Product Description
Until now, in-depth analysis of key female figures in Irish republicanism in the early twentieth century has been limited. Mary MacSwiney was one of the most single-minded anti-Treaty women, leading Eamon de Valera to describe her as ‘incorrigible’. Rather than just dismiss MacSwiney as one-dimensional in her opposition to the Treaty and in her continued political intractability, this biography seeks to place her political life within the centre of the turn of the twentieth-century republican narrative and understand why she was increasingly viewed as a virago.

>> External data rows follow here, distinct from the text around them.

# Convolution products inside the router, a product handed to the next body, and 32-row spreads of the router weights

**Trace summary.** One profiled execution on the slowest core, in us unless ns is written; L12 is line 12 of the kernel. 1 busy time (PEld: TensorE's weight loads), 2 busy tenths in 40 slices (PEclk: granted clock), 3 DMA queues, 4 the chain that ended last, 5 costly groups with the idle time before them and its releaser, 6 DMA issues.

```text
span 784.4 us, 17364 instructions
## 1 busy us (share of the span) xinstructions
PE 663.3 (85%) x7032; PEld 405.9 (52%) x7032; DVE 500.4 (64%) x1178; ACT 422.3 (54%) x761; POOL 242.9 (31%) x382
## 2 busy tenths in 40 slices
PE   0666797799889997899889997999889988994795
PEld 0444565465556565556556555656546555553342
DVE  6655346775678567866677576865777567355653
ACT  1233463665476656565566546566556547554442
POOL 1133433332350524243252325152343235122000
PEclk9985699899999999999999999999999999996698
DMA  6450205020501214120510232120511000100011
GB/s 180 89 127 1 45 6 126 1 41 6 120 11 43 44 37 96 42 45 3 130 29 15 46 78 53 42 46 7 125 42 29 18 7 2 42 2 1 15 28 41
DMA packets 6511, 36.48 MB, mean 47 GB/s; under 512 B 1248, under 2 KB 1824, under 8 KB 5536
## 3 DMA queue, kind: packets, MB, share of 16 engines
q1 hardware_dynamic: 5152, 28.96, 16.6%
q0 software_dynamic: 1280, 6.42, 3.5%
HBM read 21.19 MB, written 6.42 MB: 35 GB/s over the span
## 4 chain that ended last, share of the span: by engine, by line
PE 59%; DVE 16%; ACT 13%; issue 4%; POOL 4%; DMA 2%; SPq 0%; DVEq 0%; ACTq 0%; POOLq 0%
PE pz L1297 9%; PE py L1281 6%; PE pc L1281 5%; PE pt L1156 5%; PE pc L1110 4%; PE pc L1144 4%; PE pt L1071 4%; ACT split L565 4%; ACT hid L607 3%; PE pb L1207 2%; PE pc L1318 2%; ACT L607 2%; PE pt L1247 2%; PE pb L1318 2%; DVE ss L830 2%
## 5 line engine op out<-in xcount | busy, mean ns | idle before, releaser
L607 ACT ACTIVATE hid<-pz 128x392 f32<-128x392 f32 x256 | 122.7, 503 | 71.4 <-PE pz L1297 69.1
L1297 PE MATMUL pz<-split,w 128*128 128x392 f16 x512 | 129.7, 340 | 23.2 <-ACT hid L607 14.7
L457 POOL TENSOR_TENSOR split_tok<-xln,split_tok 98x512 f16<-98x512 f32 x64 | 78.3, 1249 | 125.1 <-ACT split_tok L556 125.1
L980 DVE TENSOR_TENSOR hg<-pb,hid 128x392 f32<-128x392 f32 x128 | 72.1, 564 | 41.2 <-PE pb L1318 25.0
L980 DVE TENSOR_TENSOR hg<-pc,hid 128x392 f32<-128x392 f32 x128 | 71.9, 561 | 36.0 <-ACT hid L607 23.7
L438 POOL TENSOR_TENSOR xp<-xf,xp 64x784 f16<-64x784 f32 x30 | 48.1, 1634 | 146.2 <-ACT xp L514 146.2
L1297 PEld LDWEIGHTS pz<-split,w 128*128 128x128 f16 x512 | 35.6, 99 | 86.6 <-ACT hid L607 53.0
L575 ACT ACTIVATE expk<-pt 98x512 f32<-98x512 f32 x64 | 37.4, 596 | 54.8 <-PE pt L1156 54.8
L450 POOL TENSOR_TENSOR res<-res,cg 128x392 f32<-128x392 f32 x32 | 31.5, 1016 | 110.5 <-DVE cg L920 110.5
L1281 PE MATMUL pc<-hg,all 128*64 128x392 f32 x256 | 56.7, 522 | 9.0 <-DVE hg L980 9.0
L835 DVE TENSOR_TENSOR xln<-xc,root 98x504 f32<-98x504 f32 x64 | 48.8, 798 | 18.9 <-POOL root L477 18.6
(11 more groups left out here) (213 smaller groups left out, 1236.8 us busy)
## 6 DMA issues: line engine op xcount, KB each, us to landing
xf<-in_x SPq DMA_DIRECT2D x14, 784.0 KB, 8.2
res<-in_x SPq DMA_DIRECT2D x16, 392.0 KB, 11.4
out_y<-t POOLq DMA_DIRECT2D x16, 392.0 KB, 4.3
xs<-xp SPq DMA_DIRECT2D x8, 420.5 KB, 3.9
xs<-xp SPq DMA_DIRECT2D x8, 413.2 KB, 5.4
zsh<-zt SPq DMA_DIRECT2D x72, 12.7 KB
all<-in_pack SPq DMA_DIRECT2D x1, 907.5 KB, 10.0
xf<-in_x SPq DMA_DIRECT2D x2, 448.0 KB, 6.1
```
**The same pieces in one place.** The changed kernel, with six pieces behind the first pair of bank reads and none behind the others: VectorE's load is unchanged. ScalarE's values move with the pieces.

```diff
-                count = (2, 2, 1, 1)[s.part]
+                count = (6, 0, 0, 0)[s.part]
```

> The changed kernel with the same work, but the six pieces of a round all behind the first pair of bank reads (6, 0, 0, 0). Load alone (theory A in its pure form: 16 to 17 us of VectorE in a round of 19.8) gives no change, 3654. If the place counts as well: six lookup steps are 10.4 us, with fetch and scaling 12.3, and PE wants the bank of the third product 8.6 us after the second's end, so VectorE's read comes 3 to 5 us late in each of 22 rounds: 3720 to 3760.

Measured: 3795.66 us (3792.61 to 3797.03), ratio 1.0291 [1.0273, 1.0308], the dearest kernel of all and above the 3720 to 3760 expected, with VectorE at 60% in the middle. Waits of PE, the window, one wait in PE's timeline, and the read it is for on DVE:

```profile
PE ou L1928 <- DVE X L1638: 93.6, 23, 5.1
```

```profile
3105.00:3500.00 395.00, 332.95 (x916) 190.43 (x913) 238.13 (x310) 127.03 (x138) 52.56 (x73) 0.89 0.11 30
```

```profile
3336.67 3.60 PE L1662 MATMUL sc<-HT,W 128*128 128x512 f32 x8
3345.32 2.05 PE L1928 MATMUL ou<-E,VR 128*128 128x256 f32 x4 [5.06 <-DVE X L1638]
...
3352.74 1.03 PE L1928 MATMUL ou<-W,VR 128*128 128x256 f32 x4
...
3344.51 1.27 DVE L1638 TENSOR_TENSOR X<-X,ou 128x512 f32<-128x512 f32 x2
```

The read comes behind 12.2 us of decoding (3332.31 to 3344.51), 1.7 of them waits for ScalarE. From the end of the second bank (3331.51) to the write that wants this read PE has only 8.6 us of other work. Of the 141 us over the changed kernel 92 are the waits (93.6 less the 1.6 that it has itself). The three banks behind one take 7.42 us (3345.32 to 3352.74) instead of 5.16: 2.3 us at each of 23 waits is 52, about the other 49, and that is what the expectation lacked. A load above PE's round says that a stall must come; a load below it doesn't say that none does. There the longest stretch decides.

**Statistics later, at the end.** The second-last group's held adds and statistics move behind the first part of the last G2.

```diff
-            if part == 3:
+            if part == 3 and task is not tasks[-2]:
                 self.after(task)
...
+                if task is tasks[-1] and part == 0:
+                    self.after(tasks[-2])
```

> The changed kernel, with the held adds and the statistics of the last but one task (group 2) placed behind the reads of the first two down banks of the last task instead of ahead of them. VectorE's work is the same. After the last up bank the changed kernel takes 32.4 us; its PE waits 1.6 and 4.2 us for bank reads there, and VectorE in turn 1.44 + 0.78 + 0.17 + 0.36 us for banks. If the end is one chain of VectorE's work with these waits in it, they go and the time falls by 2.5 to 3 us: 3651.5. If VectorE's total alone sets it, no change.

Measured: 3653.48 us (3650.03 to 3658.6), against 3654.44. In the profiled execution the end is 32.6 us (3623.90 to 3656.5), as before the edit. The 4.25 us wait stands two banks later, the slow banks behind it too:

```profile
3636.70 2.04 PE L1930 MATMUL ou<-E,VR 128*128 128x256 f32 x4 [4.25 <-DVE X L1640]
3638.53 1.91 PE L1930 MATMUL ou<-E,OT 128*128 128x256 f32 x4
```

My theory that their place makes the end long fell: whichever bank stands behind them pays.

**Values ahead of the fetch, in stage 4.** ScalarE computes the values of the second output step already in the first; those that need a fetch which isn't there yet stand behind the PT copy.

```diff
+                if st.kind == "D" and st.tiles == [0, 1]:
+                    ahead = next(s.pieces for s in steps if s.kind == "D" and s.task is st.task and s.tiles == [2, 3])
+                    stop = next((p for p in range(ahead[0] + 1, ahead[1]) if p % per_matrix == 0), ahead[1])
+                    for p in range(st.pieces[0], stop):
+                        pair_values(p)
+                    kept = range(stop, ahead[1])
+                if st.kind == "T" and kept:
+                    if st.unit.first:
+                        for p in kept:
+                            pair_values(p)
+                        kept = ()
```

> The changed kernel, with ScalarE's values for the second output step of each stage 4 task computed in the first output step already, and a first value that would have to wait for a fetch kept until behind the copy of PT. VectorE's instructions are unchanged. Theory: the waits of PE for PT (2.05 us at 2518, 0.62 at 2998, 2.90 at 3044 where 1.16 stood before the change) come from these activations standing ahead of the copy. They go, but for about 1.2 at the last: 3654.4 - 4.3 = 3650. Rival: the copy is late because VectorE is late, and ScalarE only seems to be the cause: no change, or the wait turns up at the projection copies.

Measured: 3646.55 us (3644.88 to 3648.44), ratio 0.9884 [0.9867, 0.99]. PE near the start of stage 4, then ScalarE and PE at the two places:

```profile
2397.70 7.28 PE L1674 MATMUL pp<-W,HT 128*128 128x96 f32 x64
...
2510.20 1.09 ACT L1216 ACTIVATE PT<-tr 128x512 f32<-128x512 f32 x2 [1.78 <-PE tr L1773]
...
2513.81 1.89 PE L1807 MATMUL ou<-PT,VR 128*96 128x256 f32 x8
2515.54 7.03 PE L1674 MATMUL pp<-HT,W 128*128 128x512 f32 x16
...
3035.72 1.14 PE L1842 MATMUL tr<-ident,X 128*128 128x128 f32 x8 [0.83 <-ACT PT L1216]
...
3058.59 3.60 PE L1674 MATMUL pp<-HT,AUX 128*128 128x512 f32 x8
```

To say contemporary gender roles played a part in reducing MacSwiney to a cipher for extreme republicanism limits a fuller understanding of her political life. Her uncompromising stance against the evils of compromise during the Treaty negotiations was indelibly formed by the experience of watching her brother Terence MacSwiney die on hunger strike in Brixton Jail in 1920, and the trauma she experienced. She witnessed an intimate act of selfsacrifice which bound her to a belief that her task was to continue her brother’s fidelity to a separatist republic. Betrayal of the republic, for her, would meant betrayal of a brother she loved and admired.
Mary MacSwiney situates this standout figure in the context of her tightly knit family, tracing her political evolution from suffrage and cultural revival activism to advanced nationalism. While the focus of MacSwiney’s political action was Cork, from 1920 onwards she began to assume a progressively more important role in Irish politics at a national and international level, including American tours, a central role during the Civil War and within Sinn Féin and a close political relationship with de Valera. From 1926 onward, she was increasingly politically isolated and marginalised as she sparred with members of Fianna Fáil in the press, seeking to justify her continued refusal to engage with the reality of the Irish Free State.
Leading biographer of women in twentieth-century Irish history, Leeann Lane delves into newly discovered archival material to interrogate MacSwiney’s oppositional stance to the establishment of the Irish Free State in 1922. Mary MacSwiney offers a comprehensive understanding of a misrepresented and marginalised voice in early twentieth-century Irish politics.